One would think in a world of magic and heroes, such as this one, that death wouldn’t occur. Smith knew better. Death came for everyone; it was just a matter if death was the end or not for some.
“Not particularly,” Austin curtsied, and Smith swore that Aravis nearly blew a blood vessel. The ogre tucked the brain jar into a sack he’d tossed across his torso for carrying things in town. “We do try to maintain scientific integrity with a project, matching up parts to their ideal mates. Hard to build a vessel with bad parts.”
“Uh-huh,” Aravis immediately put his claws to his temples, tenderly touching them as if they throbbed. “We’re not summoning another god, are we?”
“No!” Smith and Austin wheezed sheepishly.
“Good, I have about had the maximum amount of eldritch shenanigans as I can take.” Aravis motioned for them to leave through the tunnel doorway he stepped out of with a sweep of his arm. “Besides, before you go digging around my city and harassing people, I have some updates in the case for you.”
“Perfect! I was just about to ask where the owner of the diner scurried off to? Was he caught? Have you questioned him yet?” Smith followed Aravis into the larger hall leading up a steady incline back to the main floor of the council building.
The massive white and golden building, from the outside, looked relatively contained until one dug into its underbelly. A sprawling maze of tunnels and hallways leading throughout the underside of the city. From water maintenance, sewer access, magic panels, and all the switches that kept the city running, there were tunnels that led to other pockets of the council that the general public did not know about. The morgue was one of the forgotten parts of the city’s infrastructure. What happened to the dead was something the general masses did not care to know about. People still died in King’s Fall, murders still happened, bodies still decomposed, and some illnesses were still incurable. Age was still the number one cause of death. But what happens to the bodies? And the answer was the morgue redistributes most of them. For those who still hold cultural value with their dead, the bodies are tended to with instruction given by the family. For those who don’t, well,nothing’s wasted in the city.

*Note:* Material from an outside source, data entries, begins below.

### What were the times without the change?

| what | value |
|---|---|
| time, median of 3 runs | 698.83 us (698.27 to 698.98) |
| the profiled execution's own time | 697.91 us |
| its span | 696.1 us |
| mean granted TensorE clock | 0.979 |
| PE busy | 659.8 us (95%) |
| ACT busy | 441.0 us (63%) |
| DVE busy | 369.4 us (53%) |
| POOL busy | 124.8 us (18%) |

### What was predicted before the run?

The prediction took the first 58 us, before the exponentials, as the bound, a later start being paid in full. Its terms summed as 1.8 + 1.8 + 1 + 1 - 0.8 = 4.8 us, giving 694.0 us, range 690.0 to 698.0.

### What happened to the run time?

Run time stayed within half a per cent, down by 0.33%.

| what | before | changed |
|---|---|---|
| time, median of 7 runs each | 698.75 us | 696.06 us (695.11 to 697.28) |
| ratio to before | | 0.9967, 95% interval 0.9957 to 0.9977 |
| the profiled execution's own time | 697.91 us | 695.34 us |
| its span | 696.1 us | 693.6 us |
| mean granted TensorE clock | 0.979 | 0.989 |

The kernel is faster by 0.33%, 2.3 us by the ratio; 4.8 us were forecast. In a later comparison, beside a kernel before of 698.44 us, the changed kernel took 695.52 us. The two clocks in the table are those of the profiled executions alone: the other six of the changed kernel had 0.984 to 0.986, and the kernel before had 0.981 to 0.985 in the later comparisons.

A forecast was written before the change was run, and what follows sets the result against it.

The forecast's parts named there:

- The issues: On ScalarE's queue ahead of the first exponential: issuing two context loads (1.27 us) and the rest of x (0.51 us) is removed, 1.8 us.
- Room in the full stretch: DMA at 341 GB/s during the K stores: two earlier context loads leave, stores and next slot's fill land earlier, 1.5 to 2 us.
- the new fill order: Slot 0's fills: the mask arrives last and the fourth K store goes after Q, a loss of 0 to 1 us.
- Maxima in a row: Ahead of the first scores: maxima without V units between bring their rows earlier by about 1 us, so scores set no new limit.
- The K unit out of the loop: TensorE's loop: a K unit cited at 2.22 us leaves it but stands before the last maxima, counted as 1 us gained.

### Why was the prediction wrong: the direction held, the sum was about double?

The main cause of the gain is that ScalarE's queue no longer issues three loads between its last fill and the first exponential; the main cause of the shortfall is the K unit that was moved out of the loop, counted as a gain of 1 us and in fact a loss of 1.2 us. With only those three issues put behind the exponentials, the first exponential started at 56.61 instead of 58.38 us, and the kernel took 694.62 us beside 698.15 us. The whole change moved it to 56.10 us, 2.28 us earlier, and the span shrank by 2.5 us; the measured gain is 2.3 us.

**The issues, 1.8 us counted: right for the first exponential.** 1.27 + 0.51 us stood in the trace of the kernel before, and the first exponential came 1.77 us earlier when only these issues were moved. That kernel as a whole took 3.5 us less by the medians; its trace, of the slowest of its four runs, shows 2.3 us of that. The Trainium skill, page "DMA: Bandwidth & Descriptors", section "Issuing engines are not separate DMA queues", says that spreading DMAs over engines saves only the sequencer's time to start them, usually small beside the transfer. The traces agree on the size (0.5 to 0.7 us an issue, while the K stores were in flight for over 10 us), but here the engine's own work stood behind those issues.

But other things in the depths beneath the building were the hall of records, all those too important or classified to be accessible by the public. And the vault. Something most did not know existed. A tight, magically protected vault deep in the earth, beyond where most people can reach without knowing the way. It was the promise all the founders made to the city. A family heirloom, an enchanted journal, anything that would keep the family from trying to start a coup. Anyone who insighted violence or a riot against the fragile democracy they had would lose their donated artifact.
Sebastian’s soulstone was in that vault. The only difference between him and the other founding families who signed away their souls to the city, was Sebastian could summon back his stone...and it was over. The walls around the city would come crumbling down.
And so, the city did their best to keep Sebastian happy and he kept his promise of protection.
Aravis cleared his throat, leading them away from the morgue and up into the main halls. What little life there was in the tunnel up until that point cleared immediately. The walls, carved out from the earth with jagged tools, filled with shadows as Aravis led the two into a small offshoot.
“He’s dead.”
“What?” Smith blurted out. “How? In the chase?”
“No, we were tipped off to his location as he was trying to flee the city. We closed in on his location and he ran once more. However, he headed into the haunted forest. And when we found him, all I collected was his head. And a couple of fingers. The rest of him was destroyed or missing.” Aravis pulled out photos from his cloak, handing them to Smith. Austin loomed over the Slender’s shoulder, both studying the gore captured in the photographs. Smith memorized the sinew draped across the tree branches, blood soaking into the snow, and the head sat where it had been chopped off. Handing the photos to Austin, he returned his attention to Aravis.
“We were attacked today by more eldritch beasts, this morning, leaving the artist emporium. I’m assuming not a singular bystander reported it?”
Aravis eyed him, a bone chilling silence filled the room for a long moment. Then he answered through gritted teeth, “This? Morning?”